ATA/315/2020 du 31.03.2020 ( PRISON ) , REJETE

Recours TF déposé le 23.04.2020, rendu le 19.05.2020, IRRECEVABLE, 6B_465/2020
En fait
En droit
RÉPUBLIQUE ET CANTON DE GENÈVE

 

POUVOIR JUDICIAIRE

A/387/2020-PRISON ATA/315/2020

COUR DE JUSTICE

Chambre administrative

Arrêt du 31 mars 2020

1ère section

 

dans la cause

 

Monsieur A______

contre

PRISON DE CHAMP-DOLLON



EN FAIT

1. Monsieur A______ est détenu à la prison de Champ-Dollon (ci-après : la prison) depuis le 17 septembre 2019. Le terme de l'exécution de sa peine privative de liberté est prévu le 7 août 2020.

2. Un incident l'impliquant est survenu le 19 janvier 2020, lors du service de repas du soir ; un agent de détention a entendu des coups contre la porte de la cellule B______, occupée notamment par M. A______ ; lorsqu'il a ouvert la porte, l'agent de détention a constaté que M. A______ se battait avec l'un de ses co-détenus. Les deux détenus impliqués ont été sortis de la cellule.

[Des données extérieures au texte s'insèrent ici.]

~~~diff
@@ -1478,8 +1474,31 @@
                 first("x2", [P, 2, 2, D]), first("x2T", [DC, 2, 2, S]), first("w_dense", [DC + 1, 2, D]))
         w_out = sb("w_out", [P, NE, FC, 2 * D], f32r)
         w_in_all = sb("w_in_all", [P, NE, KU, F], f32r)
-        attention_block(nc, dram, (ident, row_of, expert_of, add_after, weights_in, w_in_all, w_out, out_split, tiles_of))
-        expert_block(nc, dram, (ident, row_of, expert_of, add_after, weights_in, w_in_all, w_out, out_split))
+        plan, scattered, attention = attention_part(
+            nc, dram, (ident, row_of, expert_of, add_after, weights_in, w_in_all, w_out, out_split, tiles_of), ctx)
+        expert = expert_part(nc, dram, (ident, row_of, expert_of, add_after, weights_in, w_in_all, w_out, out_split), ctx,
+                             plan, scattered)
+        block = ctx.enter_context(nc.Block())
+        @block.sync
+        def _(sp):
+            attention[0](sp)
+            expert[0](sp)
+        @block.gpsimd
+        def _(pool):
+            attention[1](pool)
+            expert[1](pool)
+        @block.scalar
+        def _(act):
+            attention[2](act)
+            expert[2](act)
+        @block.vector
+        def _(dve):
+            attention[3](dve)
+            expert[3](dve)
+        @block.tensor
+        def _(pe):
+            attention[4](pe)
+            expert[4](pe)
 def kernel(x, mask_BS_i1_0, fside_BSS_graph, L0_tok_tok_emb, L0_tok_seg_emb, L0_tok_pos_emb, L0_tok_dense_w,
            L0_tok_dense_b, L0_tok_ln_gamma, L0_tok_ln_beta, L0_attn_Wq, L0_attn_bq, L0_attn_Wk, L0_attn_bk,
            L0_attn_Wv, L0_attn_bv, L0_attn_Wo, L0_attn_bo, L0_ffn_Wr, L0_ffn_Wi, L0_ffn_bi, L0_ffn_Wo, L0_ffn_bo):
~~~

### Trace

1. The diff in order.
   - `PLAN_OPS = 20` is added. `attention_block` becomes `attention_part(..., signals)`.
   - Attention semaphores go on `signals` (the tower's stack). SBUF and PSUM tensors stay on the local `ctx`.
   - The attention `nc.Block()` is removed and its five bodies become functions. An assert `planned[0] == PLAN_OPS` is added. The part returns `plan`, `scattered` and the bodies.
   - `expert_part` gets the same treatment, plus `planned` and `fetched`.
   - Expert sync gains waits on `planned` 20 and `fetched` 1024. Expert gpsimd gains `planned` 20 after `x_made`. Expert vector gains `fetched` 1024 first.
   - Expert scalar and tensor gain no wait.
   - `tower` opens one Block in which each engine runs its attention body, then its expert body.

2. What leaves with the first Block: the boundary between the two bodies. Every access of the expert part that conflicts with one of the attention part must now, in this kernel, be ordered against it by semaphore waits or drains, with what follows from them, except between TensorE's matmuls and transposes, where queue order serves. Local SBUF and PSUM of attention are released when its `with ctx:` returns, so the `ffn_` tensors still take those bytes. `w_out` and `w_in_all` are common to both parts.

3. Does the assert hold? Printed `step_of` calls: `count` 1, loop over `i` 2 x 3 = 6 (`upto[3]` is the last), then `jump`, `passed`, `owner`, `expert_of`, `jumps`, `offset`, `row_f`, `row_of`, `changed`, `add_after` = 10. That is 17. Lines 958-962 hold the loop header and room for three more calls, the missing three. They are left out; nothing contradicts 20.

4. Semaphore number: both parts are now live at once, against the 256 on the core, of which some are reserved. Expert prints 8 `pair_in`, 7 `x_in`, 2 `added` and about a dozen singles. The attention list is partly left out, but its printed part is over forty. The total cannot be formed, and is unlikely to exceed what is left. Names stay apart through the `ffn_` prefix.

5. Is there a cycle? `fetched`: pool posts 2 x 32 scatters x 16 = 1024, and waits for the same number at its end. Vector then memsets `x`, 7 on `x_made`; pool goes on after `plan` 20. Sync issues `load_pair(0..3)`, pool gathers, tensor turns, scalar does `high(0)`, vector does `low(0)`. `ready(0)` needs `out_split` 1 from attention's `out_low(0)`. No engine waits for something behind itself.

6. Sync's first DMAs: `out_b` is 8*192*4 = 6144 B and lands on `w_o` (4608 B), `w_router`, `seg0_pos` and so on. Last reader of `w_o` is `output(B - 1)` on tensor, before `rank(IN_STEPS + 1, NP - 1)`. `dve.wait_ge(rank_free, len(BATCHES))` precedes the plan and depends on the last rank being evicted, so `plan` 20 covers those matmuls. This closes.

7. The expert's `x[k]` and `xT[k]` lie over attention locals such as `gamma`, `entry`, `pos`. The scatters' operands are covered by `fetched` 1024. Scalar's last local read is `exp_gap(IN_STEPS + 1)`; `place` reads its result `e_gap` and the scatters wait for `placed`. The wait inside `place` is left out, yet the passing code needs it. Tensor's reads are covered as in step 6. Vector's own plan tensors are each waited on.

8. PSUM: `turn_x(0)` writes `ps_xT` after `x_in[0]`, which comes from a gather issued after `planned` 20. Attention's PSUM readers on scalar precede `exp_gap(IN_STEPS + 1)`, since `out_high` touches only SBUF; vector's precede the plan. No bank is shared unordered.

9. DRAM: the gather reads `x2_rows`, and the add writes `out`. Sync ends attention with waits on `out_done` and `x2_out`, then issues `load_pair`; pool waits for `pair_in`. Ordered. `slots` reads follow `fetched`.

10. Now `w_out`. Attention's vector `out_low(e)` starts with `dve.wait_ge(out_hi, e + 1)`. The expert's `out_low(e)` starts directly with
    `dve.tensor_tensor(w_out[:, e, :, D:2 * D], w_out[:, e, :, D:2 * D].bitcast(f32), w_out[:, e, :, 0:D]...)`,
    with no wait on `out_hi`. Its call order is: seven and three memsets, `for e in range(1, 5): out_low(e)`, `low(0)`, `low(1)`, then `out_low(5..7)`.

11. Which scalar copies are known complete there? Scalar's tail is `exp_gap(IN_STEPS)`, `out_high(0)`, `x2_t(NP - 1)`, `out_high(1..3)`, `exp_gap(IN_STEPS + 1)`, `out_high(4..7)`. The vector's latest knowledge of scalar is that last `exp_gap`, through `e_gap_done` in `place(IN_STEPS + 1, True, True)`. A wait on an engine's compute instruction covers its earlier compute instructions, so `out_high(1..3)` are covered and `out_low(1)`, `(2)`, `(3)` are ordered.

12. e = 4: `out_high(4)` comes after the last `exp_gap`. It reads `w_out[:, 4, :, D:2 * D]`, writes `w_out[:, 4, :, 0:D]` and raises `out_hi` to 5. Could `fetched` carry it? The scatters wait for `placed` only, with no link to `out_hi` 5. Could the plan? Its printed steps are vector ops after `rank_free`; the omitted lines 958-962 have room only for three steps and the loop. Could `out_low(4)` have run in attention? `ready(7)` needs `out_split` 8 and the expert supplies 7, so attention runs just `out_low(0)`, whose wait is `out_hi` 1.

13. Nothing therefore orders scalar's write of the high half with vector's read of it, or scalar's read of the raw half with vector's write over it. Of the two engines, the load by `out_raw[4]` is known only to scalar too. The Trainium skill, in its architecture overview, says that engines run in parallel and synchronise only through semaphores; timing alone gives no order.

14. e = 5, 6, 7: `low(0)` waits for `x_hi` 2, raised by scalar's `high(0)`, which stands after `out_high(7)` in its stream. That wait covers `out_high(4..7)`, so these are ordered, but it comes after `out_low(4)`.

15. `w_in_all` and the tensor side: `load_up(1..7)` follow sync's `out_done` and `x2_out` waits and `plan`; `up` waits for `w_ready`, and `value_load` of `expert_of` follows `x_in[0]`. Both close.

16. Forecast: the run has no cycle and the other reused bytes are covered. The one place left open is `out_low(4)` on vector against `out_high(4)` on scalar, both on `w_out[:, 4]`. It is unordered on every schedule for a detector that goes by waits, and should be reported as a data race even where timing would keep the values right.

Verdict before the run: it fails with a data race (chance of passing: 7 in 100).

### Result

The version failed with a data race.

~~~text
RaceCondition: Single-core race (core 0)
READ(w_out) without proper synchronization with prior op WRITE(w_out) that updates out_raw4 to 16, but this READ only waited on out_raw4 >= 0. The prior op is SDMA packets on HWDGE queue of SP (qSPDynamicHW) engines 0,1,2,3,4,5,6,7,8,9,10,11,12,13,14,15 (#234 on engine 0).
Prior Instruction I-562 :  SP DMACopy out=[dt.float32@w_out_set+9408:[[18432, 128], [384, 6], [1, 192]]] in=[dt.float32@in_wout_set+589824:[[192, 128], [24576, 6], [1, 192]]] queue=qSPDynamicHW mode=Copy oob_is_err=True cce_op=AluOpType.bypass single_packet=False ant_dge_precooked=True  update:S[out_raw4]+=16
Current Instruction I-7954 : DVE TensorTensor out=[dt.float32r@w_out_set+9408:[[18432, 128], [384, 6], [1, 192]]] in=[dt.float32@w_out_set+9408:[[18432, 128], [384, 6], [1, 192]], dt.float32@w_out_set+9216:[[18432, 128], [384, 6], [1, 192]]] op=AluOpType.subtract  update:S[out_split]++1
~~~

3. M. A______ a été entendu par le gardien chef adjoint le 20 janvier 2020 à 7h45. Une sanction de deux jours de cellule forte pour violence physique exercée sur un détenu lui a été signifiée.

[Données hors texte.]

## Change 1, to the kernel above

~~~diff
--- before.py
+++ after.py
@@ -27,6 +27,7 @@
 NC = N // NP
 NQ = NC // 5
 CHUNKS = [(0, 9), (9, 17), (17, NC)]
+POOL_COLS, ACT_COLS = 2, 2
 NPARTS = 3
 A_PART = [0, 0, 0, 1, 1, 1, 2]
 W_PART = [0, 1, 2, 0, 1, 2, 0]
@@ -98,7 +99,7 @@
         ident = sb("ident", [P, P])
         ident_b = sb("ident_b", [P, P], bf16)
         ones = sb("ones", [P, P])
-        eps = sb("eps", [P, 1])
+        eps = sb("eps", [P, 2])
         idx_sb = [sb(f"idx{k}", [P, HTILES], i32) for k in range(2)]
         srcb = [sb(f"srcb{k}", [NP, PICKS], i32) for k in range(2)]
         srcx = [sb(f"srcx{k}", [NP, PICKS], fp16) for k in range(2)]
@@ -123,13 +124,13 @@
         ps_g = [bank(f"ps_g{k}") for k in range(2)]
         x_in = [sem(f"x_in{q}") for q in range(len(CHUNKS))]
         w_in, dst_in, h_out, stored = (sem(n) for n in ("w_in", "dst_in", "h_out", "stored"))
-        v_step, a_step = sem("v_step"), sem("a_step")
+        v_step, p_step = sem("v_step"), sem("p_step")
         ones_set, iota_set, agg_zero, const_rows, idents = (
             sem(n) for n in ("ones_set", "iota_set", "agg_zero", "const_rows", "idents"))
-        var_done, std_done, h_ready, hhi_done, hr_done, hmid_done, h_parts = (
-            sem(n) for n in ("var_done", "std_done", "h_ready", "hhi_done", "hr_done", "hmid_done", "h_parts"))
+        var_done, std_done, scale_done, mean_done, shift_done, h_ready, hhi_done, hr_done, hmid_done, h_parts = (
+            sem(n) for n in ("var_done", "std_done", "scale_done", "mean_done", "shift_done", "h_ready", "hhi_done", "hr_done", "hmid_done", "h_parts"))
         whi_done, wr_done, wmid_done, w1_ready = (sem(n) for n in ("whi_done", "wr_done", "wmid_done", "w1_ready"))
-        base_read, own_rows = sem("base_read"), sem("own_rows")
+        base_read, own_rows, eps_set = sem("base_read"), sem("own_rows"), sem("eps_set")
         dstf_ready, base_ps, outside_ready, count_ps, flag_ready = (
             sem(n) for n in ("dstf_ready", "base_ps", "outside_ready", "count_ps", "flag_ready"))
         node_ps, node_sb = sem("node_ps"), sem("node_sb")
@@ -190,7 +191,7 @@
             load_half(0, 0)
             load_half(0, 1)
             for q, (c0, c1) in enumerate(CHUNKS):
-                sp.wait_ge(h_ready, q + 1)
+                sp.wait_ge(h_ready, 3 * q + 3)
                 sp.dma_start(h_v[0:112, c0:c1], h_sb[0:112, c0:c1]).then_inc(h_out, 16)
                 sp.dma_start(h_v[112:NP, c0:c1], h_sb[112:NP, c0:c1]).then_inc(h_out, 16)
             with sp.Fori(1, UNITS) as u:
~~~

4. Son co-détenu s'est vu signifier pour ces faits une sanction de trois jours de cellule forte pour les mêmes motifs.

5. Le rapport du gardien chef adjoint mentionnait que les deux détenus en cause reconnaissaient les faits ; M. A______ était mordu au visage et l'autre détenu était griffé au visage.

6. Suite à cette altercation, les deux protagonistes ont été vus par le service médical de la prison.

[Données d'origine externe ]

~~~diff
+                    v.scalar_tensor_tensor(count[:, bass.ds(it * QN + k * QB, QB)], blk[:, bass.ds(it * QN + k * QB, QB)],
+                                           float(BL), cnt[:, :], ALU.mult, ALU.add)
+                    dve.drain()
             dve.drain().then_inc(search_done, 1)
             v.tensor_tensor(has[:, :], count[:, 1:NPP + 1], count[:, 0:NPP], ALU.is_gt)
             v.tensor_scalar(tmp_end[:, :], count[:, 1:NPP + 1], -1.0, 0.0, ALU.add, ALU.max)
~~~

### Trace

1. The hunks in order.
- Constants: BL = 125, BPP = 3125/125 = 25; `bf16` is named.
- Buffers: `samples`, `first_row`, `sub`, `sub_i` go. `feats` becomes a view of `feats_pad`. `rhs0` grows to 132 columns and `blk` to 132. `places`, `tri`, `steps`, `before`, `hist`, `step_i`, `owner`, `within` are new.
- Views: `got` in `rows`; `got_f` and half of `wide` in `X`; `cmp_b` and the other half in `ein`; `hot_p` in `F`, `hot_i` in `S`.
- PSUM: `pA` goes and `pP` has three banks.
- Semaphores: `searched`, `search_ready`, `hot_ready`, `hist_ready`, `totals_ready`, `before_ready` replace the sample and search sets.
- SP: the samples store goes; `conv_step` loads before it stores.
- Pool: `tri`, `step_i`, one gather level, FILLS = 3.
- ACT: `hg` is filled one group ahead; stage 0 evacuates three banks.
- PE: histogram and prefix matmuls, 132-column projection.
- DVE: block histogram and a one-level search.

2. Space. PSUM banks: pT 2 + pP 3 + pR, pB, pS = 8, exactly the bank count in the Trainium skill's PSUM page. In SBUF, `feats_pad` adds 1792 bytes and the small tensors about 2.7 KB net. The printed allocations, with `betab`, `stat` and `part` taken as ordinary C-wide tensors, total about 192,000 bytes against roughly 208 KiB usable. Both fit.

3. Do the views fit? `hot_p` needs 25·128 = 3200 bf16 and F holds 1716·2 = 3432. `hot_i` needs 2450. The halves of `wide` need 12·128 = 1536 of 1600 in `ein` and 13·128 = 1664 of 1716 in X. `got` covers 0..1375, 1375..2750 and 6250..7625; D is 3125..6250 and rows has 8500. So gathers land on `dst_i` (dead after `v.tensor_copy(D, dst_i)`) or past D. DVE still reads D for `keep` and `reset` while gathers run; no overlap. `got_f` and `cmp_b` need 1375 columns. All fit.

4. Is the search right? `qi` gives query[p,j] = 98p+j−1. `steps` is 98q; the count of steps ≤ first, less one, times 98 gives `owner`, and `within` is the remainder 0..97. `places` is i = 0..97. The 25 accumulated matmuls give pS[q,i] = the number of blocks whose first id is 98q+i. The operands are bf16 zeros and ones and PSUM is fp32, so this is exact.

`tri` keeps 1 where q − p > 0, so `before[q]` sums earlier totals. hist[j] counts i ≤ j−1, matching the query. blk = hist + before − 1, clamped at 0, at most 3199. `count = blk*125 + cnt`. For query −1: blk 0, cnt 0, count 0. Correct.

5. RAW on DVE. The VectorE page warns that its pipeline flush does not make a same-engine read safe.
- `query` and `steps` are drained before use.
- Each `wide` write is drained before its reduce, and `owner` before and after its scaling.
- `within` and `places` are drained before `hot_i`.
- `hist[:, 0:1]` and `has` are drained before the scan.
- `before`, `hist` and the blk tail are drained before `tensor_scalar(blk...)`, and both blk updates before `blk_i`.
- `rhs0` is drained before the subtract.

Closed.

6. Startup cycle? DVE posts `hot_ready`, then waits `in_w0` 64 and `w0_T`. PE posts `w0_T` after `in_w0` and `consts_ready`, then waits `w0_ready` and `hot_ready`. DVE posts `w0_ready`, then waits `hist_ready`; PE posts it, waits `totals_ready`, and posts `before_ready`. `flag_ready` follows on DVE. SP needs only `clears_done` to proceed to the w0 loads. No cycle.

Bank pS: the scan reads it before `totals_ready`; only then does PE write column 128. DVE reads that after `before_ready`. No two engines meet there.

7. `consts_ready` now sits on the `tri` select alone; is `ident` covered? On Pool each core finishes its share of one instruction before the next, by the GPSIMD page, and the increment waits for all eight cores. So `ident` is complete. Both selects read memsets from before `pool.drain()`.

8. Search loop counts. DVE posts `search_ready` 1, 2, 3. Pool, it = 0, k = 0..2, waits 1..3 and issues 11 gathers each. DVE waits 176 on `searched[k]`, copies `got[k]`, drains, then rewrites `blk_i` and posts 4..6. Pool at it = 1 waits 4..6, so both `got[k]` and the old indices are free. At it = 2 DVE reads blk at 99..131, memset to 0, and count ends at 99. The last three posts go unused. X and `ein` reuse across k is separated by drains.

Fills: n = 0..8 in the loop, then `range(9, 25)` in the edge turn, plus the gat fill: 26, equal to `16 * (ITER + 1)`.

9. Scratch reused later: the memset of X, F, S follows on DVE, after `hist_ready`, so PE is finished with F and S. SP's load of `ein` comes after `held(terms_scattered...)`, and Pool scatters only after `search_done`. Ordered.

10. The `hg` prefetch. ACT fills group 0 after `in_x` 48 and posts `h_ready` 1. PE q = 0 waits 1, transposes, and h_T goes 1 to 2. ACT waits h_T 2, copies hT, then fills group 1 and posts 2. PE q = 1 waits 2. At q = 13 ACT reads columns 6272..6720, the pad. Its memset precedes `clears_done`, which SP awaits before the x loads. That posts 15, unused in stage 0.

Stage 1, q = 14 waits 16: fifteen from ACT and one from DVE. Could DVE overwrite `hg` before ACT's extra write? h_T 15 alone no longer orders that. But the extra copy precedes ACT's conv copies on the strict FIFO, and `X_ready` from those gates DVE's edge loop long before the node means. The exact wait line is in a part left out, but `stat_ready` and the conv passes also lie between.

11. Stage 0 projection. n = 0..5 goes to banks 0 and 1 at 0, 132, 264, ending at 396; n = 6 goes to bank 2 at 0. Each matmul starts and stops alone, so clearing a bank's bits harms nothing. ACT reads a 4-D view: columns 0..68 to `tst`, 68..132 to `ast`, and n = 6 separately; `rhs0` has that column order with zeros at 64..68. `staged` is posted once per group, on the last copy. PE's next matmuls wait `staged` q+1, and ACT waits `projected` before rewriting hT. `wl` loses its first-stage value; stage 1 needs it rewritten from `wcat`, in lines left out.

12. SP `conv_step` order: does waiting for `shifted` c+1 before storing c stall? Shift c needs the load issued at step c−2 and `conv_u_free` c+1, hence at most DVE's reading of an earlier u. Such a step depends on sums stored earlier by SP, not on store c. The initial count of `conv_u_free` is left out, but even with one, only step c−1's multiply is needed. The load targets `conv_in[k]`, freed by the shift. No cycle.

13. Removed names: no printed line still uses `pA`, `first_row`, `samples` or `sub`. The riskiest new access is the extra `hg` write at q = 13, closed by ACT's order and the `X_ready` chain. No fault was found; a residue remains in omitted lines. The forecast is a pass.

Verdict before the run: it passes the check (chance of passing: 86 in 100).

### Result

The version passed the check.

Selon le constat de lésions traumatiques du 22 janvier 2020, M. A______ a rapporté que son co-détenu l'avait mordu sans raison car il avait ouvert les rideaux. Il a pu être constaté trois plaies au niveau de la joue droite.

Selon constat de lésions traumatiques du 23 janvier 2020, son co-détenu a rapporté que M. A______ avait ouvert le rideau à deux reprises alors qu'il dormait et s'était ainsi senti dérangé par la lumière. Il admettait l'avoir insulté, puis M. A______ l'avait pris par le cou en essayant de l'étrangler, les autres co-détenus essayant de les retenir, sans succès. Par la suite, lui-même l'avait mordu au visage et M. A______ avait riposté. Il a été notamment constaté sur lui des lésions au niveau du visage, soit des dermabrasions linéaires parallèles au nombre de trois sur la joue droite et des dermabrasions sur l'aile nasale gauche, ainsi que des lésions de la main droite.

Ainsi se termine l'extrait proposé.